Avec un soupir, Jess laisse tomber son sac de cours au pied du lit puis s’assied lourdement sur une chaise en plastique. Elle connaît la pièce par cœur, à présent. Les taches sur le sol et le plafond, les photos qui ont été accrochées aux murs pour rendre la chambre moins vide, la disposition des machines, la couleur des draps…

Avec des gestes peu assurés, Jessica ramasse son sac et en sort un dessin enroulé à l’aide d’un élastique. C’est un paysage des sommets des Rocheuses, gratté au fusain. L’adolescente sait que Zach adore lorsqu’elle dessine avec ces crayons. À l’aide de deux punaises, elle le fixe au mur, à côté d’une dizaine d’autres esquisses. Elle a eu le temps d’en faire, des dessins, en l’espace de deux mois et demi. Certains représentent des paysages, d’autres leur groupe d’amis et, seulement un ou deux, les montrent, elle et lui, tendrement enlacés.


– C’était la rentrée, aujourd’hui, lâche Jessica une fois qu’elle a accroché son esquisse. Rien d’incroyable à signaler. Ah si ! on a un nouveau, Aran. Il vient du Maine. (Avec un sourire narquois, Jess lève les yeux vers les fenêtres pour observer les bâtiments voisins.) Je crois que Lily Rose a complètement craqué sur lui. Quant à Dante… ça va. Je crois. Il est toujours en couple avec Theo. Tu vas lui manquer en cours, comme vous étiez souvent ensemble.

La jeune fille cale ses pieds contre les montants du lit en lissant les plis de son t-shirt.

– Et tu me manques. Mais tu le sais déjà. Je te le dis à chaque fois. Tout le monde doit te le dire, hein ? Tu en as marre, qu’on te dise que tu nous manques ? Est-ce que tu nous entends ? Les médecins nous disent de te parler, mais je trouve ça débile. Tu imagines si tu n’es pas vraiment là, si tu nous entends pas ? S’il y a quelqu’un, là-haut, il doit bien rigoler à me regarder parler toute seule.

À moitié dépitée, elle se tait puis retire ses pieds pour se pencher vers son ami.

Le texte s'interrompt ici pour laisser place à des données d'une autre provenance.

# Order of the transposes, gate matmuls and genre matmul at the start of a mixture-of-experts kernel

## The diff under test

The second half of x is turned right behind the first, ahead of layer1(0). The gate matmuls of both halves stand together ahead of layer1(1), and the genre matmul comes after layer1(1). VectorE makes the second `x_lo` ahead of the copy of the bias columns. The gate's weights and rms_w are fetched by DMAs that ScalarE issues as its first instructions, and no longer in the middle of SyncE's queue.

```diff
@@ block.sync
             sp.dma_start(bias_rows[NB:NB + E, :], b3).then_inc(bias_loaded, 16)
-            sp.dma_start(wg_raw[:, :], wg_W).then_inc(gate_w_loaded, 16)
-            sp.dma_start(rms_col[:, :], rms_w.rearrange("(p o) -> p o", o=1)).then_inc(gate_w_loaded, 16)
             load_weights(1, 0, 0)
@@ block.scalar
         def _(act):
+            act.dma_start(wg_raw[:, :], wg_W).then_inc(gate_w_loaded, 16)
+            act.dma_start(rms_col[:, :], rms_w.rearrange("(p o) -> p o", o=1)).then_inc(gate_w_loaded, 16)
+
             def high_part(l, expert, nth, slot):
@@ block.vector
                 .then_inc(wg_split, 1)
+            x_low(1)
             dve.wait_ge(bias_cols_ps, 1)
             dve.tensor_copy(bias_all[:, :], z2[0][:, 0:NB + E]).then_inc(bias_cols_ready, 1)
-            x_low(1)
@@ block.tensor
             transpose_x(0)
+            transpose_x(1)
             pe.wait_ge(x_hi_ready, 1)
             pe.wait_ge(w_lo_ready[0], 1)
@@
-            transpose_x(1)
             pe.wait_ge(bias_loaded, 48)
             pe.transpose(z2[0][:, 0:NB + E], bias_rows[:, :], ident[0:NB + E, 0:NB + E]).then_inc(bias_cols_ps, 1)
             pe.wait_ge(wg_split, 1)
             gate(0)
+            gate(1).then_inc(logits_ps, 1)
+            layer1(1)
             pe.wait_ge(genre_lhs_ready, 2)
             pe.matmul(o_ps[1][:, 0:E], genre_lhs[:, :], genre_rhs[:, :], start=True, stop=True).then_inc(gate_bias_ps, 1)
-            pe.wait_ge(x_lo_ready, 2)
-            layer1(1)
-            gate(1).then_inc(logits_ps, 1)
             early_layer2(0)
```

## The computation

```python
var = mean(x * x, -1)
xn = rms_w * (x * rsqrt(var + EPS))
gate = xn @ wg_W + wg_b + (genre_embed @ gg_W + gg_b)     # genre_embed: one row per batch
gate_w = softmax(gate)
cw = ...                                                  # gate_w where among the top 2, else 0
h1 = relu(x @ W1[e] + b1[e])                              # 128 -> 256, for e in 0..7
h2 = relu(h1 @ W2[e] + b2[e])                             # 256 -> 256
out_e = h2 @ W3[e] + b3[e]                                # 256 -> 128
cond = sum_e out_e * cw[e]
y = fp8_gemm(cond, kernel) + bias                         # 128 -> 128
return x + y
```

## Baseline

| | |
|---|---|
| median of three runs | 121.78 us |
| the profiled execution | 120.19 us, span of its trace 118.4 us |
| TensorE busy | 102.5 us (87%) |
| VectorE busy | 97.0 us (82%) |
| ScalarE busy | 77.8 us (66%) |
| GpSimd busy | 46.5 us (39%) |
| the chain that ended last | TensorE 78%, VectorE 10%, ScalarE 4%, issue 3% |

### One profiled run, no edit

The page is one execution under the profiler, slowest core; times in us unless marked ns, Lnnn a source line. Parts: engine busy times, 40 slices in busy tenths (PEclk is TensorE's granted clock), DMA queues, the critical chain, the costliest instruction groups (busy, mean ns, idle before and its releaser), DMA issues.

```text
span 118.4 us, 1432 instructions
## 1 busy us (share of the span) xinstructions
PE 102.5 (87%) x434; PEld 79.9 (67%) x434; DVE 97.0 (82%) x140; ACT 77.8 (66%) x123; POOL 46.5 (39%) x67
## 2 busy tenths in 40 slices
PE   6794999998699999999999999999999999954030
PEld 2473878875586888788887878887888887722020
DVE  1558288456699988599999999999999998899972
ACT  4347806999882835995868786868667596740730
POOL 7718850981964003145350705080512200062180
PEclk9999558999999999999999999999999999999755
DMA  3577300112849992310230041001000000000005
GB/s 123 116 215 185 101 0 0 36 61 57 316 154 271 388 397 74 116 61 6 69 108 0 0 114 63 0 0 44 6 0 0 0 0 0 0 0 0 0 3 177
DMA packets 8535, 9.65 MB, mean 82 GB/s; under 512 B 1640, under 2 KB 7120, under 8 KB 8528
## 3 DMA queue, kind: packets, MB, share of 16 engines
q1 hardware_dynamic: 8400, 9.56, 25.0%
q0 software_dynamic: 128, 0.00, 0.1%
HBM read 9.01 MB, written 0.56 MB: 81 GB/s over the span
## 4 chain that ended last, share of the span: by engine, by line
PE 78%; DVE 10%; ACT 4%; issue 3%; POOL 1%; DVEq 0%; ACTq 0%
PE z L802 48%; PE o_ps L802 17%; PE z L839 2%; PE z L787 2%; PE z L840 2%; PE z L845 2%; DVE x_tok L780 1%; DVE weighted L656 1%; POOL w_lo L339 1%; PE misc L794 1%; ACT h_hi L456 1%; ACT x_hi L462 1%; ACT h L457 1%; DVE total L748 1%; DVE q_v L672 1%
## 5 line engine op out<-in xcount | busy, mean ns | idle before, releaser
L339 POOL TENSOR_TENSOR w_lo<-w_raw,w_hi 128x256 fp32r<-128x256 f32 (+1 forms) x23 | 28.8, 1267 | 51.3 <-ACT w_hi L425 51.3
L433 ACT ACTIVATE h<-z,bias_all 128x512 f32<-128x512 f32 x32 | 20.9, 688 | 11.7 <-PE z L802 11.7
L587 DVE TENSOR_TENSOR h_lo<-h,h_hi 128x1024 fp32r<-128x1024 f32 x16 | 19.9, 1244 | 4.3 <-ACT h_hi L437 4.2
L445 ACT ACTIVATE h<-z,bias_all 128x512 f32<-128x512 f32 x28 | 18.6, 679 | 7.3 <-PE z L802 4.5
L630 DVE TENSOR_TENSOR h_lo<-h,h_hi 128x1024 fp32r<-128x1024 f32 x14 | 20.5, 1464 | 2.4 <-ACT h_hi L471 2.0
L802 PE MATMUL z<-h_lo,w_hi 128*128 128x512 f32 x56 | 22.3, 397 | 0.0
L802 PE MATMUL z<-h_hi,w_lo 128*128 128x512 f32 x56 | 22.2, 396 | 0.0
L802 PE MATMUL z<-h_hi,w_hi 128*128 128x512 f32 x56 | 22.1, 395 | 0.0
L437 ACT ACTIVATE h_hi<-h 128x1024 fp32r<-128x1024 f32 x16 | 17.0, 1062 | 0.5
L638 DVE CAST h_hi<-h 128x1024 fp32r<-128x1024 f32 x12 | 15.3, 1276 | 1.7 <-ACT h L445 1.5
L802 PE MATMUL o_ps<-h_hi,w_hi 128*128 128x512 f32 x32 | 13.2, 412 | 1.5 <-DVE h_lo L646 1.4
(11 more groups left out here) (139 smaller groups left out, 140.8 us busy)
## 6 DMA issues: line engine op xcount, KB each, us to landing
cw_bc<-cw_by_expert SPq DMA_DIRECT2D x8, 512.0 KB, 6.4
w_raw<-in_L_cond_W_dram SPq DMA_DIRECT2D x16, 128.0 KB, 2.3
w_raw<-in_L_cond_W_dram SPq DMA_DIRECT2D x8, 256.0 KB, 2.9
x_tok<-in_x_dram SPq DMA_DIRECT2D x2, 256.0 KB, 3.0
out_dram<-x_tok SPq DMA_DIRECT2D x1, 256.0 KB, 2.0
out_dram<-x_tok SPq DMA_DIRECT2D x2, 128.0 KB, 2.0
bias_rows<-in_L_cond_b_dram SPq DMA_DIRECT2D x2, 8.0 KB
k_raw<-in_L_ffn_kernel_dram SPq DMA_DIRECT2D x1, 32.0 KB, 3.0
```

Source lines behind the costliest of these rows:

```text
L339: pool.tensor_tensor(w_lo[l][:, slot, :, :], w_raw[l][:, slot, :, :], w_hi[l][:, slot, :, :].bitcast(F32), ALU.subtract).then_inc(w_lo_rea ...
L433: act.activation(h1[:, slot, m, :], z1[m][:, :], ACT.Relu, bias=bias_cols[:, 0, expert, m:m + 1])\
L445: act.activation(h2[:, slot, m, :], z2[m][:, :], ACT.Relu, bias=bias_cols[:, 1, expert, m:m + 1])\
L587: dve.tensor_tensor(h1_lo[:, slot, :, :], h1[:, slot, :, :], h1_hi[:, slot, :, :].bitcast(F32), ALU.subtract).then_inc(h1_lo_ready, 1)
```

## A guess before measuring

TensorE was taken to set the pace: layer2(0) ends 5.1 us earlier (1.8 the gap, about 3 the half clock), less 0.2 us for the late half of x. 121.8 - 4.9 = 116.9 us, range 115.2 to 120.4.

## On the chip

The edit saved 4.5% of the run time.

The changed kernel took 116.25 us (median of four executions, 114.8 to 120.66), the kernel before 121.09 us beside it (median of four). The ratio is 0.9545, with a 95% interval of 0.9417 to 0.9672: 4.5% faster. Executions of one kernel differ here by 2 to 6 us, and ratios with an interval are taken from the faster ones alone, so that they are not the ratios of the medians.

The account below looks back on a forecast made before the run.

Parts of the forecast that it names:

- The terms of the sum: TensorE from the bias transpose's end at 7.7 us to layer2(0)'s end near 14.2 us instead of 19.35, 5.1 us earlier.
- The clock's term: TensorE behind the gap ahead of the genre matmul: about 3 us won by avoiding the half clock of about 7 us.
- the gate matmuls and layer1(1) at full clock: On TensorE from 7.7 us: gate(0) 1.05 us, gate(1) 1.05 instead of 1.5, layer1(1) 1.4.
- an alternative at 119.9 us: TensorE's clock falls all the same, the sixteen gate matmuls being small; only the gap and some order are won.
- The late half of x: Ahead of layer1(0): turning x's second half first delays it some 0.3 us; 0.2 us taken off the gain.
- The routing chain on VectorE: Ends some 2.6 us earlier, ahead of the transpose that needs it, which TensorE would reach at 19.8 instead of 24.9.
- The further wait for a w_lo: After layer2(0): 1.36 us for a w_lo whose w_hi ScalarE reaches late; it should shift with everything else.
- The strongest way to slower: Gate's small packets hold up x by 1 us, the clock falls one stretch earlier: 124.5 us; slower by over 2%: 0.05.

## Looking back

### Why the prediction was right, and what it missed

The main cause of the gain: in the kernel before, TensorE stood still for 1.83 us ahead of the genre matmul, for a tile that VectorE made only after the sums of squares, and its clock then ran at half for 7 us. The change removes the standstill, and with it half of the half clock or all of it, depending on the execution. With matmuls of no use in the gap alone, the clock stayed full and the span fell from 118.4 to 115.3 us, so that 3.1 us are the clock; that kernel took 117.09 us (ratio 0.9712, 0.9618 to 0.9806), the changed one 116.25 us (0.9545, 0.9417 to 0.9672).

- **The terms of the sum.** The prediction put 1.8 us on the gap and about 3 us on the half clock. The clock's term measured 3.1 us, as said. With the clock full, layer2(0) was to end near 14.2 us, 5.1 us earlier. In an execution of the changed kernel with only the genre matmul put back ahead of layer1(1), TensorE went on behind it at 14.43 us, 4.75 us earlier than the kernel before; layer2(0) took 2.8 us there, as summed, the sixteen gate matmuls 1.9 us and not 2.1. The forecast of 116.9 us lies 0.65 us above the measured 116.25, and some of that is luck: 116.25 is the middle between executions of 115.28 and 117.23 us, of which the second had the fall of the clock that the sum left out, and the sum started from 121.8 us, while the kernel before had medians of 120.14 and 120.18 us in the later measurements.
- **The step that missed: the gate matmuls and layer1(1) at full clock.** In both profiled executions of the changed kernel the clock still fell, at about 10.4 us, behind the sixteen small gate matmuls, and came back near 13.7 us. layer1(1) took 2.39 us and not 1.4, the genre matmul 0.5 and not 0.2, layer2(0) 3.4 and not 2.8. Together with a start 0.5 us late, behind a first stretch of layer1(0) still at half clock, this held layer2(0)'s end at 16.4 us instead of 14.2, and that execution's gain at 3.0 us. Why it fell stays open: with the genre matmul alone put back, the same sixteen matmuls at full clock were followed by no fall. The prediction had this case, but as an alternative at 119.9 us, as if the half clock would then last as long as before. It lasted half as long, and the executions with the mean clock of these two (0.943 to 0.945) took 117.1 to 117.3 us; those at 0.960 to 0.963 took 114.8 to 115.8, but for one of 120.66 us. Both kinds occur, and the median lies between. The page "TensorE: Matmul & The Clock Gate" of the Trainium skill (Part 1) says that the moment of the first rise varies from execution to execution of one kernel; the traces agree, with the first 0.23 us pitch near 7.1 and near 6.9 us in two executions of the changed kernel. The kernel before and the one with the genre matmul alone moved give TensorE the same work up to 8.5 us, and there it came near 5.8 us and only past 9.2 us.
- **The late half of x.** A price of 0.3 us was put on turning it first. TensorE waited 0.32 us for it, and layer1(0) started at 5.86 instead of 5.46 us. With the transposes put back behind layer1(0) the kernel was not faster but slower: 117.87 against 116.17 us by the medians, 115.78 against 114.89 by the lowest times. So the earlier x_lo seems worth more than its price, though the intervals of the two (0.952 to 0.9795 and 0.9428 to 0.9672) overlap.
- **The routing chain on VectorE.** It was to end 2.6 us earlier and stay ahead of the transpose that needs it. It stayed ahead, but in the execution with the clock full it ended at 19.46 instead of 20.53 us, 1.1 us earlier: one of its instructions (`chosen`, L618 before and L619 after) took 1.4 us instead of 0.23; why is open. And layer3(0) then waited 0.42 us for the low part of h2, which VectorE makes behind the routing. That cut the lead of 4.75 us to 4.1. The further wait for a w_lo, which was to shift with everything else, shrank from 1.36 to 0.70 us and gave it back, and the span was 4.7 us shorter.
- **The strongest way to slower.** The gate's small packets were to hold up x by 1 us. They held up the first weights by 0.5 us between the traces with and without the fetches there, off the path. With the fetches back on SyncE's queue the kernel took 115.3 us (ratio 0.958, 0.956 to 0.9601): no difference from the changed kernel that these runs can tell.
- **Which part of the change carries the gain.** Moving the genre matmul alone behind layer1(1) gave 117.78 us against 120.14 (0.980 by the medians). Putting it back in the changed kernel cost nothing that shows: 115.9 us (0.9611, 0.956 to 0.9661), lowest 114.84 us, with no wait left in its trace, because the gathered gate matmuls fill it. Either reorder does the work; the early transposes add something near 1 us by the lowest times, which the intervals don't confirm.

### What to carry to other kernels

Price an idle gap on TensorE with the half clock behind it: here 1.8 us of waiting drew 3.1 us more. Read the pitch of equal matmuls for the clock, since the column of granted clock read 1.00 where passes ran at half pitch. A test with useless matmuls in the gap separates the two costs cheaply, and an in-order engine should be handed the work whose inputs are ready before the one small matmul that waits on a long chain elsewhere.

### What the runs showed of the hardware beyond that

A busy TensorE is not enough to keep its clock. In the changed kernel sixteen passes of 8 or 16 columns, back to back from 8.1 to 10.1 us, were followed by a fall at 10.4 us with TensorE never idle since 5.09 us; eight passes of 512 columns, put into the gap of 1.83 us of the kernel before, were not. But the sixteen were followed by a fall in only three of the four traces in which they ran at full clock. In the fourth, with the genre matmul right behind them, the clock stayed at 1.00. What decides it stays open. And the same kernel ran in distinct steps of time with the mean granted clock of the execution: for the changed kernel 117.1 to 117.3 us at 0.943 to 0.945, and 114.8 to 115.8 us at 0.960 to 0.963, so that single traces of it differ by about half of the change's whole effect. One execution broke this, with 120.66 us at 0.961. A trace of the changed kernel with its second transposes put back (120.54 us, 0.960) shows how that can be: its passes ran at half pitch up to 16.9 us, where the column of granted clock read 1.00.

– J’aimerais avoir une discussion avec toi, Zach. Pas faire un monologue. J’aimerais que tu me serres dans tes bras, pas que je sois obligée de caler ta main dans la mienne. J’aimerais que tu me rendes mes baisers, que je n’aie plus à embrasser tes lèvres froides.

Morose, Jess baisse les yeux, le cœur lourd.

– On dirait que je t’en veux. Oui, je t’en veux un peu. De me laisser seule alors que ça commençait à devenir intéressant entre nous. De disparaître alors que je tombais amoureuse de toi. C’est trop tard, maintenant. Ouais, trop tard. Je t’aime et t’es pas là.

Avec un rire étranglé par les larmes qui ont grimpé jusqu’à ses yeux, lui broyant la gorge au passage, Jessica sort un mouchoir de son sac. Des traces noires de maquillage apparaissent sur le papier blanc.

– C’est tellement dur, comme situation. Ce coma. Car tu nous as donné l’espoir qu’on te reverrait. Si tu étais mort… ça aurait été bien plus dur à encaisser. Mais on aurait pu faire notre deuil, laisser le temps nous guérir, penser à tourner la page, partir sur de nouvelles bases… Mais ça ? Tu es ici sans être là, Zach. On sait, qu’à chaque instant, tu peux te réveiller. Tu es en vie, on a encore la chance de pouvoir profiter de ta présence. Et pourtant… on est cantonnés à te regarder dormir, à te pleurer, à te toucher sans être étreint en retour.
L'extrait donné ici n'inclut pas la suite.